Possibility of genus-level prediction
Same as vConTACT2, PhaGCN2 can also draw the network diagram. We use the metagenomes of about 1700 human gut microbiome DNA viruses(14) as the test data and map the network with the results of PhaGCN2. Due to the space limitation, we only show the results of the 10 largest families in the database (Fig. 3A). It is obvious that virus nodes of the same families cluster closely. To visualize clusters at genus-level, we investigated the genera in the most abundant family—Siphoviridae. Again, the top 16 genus members in Siphoviridae were visualized using different colors in Fig. 3B. We can see that some genera, Pahexavirus, Skunavirus, and Ceduovirus, were clustered within themselves. However, some genera (such as Triavirus, Phietavirus, Bioseptimavirus, Dubowvirus, and Peeveelvirus) were mixed together (Fig. 3B). This suggests that they are not different enough for PhaGCN2 to predict them as different genus.
Investigation of public data using PhaGCN2
GPD and GOV2.0 represent two completely different viral habitats. In this section, we use PhaGCN2 to classify the GPD and GOV2.0 database. After removing the ineligible sequences, they are left with 142,333 (in all 142809) and 328,173 (in all 482522), respectively. As shown in Fig. 4, the overall recall of GPD and GOV2.0 is 91.9% and 40.8% respectively. The higher proportion of the unknown virues in GOV2.0 is far more than GPD, indicating that viruses in the ocean has not been fully explored, with a large portion still under the iceberg. When only focusing on the classified categories (without unknown), Siphoviridae, and Myoviridae account for 54.5%, and Siphoviridae_like and Myoviridae_like account for 31.1% in GPD. In contrast to GPD, Siphoviridae, and Myoviridae account for 28.9%, and Siphoviridae_like and Myoviridae_like account for 40.4% in GOV2.0. If other families under Caudovirales, such as Podoviridae and Herelleviridae, are included, 99.16% of the phages in the human gut are Caudovirales, while 94.8% in the ocean. It means that Caudovirales is the majority of both GPD and GOV2.0 at the order level, but GPD and GOV2.0 is quite different at the family level. Detailed results are shown in Table S9 and Table S5.

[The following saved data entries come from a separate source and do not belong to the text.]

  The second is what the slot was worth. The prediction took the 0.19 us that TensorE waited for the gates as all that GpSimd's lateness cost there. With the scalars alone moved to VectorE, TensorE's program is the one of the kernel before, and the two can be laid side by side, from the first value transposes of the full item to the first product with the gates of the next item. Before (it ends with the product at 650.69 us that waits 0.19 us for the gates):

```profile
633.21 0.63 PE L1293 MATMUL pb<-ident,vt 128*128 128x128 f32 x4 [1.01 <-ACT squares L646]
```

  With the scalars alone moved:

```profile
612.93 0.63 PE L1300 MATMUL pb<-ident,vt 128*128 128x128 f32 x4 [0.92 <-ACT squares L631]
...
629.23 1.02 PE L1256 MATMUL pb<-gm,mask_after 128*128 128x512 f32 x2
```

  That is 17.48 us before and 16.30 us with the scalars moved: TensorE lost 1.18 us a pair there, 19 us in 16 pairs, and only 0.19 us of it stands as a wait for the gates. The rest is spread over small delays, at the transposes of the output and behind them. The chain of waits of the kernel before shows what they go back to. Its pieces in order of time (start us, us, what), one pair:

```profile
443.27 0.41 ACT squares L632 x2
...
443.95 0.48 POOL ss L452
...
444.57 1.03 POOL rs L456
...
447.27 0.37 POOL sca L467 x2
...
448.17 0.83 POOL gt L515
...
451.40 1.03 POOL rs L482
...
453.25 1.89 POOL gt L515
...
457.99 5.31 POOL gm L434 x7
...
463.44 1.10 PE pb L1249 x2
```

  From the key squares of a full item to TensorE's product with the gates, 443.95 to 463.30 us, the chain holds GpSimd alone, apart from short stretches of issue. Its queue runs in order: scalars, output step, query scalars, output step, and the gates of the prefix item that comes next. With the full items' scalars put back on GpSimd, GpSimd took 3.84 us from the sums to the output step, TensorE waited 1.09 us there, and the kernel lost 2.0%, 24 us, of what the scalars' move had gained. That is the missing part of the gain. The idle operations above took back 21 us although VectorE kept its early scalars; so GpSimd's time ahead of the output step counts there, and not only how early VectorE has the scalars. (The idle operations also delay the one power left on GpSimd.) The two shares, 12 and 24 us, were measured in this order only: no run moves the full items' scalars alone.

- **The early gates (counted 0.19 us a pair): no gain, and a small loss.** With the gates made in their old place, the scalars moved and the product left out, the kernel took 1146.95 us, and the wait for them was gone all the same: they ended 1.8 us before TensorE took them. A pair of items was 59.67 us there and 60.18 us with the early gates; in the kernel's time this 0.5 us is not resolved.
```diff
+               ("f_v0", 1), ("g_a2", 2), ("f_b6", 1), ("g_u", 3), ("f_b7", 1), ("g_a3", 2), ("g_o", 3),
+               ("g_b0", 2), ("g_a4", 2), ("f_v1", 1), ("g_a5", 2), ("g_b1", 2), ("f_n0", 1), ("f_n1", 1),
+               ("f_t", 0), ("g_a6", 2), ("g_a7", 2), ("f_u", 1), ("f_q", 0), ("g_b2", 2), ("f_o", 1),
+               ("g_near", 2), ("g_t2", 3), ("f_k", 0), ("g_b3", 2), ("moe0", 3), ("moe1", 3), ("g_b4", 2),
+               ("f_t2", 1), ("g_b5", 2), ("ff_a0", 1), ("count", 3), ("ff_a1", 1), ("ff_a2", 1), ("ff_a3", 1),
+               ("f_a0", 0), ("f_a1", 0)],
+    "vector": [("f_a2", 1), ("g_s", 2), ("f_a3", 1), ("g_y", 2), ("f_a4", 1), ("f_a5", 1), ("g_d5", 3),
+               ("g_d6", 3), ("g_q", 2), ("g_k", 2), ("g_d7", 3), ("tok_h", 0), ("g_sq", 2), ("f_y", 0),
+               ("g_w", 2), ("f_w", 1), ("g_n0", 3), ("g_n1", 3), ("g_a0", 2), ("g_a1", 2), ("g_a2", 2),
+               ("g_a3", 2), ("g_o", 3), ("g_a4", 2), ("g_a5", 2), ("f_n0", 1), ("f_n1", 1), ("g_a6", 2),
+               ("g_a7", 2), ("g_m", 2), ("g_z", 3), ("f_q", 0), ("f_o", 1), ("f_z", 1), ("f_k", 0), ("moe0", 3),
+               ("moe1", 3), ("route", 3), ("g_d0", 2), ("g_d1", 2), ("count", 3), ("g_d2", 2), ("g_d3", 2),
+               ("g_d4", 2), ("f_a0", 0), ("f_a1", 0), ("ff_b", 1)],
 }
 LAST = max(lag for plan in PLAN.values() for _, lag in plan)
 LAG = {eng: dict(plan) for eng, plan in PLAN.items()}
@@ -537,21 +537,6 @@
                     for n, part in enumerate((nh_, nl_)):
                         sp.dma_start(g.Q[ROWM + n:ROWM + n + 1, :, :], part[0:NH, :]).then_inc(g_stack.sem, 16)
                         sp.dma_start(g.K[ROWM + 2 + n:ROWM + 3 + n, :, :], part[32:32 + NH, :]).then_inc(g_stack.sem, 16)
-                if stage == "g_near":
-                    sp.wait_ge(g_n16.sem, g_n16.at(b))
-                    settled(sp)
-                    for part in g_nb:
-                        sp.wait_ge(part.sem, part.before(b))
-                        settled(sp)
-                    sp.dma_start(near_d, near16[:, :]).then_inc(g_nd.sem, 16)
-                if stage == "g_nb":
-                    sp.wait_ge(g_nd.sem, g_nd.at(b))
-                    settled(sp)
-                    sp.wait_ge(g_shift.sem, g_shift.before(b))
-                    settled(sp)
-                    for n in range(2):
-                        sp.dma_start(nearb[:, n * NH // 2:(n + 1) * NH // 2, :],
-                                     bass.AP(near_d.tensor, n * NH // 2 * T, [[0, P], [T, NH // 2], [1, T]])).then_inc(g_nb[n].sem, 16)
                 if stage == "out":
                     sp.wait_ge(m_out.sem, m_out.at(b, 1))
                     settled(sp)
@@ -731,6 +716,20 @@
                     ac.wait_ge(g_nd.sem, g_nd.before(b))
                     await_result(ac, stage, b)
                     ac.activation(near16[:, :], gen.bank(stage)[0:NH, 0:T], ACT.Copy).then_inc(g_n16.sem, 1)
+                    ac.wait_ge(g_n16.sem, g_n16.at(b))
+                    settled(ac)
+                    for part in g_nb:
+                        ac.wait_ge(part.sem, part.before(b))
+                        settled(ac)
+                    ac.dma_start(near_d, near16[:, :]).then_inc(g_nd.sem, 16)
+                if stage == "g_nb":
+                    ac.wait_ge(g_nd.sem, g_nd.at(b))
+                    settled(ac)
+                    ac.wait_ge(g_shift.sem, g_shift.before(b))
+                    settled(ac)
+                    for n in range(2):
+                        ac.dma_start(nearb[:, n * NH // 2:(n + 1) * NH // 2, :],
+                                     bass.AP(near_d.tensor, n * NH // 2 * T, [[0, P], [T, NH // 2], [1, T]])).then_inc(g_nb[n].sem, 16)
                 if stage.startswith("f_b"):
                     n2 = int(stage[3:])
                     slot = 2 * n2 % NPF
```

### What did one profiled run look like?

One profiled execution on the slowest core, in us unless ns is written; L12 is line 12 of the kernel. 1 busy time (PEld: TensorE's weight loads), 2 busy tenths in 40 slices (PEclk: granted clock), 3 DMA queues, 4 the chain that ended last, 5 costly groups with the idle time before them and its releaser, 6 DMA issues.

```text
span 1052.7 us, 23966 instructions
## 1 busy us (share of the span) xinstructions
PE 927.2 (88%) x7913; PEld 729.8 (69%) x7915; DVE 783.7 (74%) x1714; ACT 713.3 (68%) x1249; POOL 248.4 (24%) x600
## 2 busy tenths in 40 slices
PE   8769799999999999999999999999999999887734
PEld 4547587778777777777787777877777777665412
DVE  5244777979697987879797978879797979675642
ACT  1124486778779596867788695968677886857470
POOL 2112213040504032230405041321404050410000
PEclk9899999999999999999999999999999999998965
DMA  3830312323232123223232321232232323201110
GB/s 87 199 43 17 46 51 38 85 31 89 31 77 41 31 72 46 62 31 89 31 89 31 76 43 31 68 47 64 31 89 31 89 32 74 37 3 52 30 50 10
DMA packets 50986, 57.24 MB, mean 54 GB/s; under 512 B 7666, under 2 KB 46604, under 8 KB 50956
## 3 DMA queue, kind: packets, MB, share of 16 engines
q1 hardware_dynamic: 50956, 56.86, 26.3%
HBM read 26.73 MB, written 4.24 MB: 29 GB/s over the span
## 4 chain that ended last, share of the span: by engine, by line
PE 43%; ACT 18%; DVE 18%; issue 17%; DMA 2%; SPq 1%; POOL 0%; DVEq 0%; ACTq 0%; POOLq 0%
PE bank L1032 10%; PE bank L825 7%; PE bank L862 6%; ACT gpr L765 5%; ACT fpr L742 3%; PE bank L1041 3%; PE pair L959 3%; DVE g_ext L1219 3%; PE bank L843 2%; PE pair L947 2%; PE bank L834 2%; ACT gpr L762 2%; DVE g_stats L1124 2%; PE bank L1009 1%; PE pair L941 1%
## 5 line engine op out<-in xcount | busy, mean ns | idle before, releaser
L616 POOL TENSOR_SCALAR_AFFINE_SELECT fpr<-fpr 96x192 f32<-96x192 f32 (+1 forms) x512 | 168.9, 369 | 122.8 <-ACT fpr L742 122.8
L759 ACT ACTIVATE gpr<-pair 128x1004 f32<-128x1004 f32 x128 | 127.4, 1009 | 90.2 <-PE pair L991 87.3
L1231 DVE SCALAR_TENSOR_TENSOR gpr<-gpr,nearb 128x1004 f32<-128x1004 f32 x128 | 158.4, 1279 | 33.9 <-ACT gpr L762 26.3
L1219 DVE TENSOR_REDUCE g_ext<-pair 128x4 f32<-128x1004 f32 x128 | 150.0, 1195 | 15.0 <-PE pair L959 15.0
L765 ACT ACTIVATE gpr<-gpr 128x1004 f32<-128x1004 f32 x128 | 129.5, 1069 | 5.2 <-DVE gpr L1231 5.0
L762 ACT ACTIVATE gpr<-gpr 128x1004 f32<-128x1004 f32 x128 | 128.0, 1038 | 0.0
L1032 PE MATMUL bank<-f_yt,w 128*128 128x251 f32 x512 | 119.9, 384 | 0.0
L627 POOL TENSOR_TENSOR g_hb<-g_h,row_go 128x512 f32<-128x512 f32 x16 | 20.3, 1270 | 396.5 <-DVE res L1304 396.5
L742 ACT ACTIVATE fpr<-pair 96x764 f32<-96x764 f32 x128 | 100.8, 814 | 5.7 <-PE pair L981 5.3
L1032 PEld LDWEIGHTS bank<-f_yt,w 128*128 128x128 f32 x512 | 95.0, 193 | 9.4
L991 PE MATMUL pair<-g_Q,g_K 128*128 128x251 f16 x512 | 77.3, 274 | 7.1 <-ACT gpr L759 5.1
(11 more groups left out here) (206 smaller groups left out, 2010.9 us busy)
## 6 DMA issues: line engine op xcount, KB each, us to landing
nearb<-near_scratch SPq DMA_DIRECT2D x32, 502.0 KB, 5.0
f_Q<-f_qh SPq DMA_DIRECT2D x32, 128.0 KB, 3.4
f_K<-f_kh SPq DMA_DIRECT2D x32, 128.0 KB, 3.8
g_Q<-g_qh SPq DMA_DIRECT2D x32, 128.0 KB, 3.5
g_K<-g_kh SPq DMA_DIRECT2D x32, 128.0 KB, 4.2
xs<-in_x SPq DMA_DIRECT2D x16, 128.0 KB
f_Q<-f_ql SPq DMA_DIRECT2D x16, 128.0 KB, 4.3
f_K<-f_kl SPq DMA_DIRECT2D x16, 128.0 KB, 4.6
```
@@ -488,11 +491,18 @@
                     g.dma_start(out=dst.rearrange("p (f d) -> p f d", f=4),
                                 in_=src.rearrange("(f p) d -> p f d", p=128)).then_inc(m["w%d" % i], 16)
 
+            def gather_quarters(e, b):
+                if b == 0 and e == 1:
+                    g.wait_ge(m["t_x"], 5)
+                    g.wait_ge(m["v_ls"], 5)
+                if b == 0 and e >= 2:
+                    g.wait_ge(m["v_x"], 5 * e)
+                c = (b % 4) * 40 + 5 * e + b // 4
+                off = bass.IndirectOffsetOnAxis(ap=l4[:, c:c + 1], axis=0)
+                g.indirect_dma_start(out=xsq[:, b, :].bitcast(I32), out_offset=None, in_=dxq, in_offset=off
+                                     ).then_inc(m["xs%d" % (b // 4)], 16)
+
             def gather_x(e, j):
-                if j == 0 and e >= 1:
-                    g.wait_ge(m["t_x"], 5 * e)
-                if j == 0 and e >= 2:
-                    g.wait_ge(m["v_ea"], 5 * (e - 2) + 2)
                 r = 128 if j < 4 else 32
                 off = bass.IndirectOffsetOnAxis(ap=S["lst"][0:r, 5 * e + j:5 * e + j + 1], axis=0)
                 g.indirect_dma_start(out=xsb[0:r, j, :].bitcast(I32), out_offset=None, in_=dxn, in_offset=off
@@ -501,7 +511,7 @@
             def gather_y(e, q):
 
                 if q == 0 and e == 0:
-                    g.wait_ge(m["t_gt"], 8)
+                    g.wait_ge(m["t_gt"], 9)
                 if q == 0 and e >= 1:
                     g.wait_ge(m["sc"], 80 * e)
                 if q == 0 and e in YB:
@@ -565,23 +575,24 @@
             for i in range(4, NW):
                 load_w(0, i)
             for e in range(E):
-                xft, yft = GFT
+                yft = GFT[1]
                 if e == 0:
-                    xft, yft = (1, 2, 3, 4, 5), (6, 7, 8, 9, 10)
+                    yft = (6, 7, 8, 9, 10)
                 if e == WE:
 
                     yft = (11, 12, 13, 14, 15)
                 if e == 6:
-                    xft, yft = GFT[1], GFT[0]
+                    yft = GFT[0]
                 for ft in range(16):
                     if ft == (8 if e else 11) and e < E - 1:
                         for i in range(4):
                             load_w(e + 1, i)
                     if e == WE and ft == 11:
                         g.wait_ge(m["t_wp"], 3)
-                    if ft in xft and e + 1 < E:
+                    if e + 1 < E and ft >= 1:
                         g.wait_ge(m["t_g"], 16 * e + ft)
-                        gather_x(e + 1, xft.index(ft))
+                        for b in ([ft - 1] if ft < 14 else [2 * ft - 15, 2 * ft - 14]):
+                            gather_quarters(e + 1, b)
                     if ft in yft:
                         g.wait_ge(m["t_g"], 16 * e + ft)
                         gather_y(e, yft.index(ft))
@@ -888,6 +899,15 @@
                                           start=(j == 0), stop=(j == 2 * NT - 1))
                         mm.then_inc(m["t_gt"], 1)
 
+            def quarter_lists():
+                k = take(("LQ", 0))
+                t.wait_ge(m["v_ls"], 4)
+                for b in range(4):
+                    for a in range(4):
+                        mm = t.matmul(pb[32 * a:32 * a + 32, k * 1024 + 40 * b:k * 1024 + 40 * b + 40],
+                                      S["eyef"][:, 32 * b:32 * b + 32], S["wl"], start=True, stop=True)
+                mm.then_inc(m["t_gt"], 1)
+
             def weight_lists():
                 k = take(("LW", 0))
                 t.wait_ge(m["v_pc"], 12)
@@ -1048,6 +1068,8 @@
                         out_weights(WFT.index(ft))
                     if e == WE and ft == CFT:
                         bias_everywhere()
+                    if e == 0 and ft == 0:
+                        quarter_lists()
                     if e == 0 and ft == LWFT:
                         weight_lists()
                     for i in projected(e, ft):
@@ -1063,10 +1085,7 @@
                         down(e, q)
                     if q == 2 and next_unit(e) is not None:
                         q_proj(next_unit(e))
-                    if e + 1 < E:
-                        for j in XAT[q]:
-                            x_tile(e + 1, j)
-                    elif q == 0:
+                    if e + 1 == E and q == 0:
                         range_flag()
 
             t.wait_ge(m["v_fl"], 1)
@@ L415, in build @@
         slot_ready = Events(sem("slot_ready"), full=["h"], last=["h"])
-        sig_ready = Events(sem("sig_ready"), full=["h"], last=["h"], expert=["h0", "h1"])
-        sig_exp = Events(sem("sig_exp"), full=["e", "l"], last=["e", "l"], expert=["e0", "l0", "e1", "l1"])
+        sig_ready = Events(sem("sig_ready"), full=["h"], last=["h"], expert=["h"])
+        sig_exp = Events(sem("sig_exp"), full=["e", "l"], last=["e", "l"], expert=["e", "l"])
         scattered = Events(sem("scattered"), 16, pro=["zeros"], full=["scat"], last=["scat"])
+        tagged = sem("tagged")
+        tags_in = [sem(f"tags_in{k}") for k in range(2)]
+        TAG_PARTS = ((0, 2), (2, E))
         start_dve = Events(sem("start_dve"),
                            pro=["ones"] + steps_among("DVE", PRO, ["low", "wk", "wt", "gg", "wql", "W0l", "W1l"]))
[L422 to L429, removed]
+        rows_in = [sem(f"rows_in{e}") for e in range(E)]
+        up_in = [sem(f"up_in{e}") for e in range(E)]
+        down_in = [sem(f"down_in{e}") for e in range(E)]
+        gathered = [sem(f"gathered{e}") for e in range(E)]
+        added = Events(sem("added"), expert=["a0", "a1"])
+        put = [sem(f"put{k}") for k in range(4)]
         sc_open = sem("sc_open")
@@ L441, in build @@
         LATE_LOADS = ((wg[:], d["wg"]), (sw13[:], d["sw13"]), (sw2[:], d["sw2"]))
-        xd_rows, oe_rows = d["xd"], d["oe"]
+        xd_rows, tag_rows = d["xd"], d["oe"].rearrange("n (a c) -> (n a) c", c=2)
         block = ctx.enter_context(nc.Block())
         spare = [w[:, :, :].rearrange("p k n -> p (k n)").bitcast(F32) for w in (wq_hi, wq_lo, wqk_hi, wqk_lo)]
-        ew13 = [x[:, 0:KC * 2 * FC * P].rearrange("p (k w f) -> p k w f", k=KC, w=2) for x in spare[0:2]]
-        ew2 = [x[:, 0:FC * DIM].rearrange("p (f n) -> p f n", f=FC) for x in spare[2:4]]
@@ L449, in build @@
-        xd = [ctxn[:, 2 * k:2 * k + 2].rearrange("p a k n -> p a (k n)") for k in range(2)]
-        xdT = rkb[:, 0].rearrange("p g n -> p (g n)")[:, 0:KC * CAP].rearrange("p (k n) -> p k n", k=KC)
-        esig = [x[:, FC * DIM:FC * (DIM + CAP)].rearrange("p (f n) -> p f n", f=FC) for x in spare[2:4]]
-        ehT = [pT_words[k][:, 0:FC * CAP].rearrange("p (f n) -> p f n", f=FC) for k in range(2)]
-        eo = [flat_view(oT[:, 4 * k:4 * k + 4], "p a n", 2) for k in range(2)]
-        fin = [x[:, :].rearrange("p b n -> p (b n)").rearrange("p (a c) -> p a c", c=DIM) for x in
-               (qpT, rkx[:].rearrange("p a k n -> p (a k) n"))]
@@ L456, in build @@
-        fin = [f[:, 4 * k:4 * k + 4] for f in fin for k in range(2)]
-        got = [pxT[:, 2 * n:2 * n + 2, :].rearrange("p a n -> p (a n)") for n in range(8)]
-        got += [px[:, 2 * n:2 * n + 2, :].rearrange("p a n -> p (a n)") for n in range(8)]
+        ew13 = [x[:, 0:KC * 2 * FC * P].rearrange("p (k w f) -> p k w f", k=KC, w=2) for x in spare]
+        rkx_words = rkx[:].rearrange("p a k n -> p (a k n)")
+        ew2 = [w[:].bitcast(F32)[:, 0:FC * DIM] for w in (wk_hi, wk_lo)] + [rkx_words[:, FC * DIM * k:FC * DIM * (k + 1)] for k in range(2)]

We further applied PhaGCN2 to classify 2202 qualified RNA virus genomes from the study of invertebrate and vertebrate viromes(15, 16). There are 1094 sequences with predictions, and only six virus genomes are predicted to be non-RNA viruses. The top 3 families are Marnaviridae, Dicistroviridae, and Nodaviridae, and they account for 18.7% in total. However, there are up to 52.5% of viruses cannot be taxonomically classified to a known viral family, which shows that our understanding of RNA virosphere is still very limited. The detailed results are shown in Table S10 and Figure S3.
Furthermore, according to the classification and site information of GOV2 at the family level, we ploted the distribution abundance maps of Myoviridae and Siphoviridae at different sites and depths (Fig. 5). As shown in Fig. 5, the closer to the equatorial region and upper ocean, the higher the proportion of Myoviridae is. In contrast, the proportion of Siphoviridae in the two poles is higher than in the equator. This means that viruses from different families may have evolved unique adaptations to the different niches over a long period. The detailed longitude, latitude, and content data are shown in Table S11.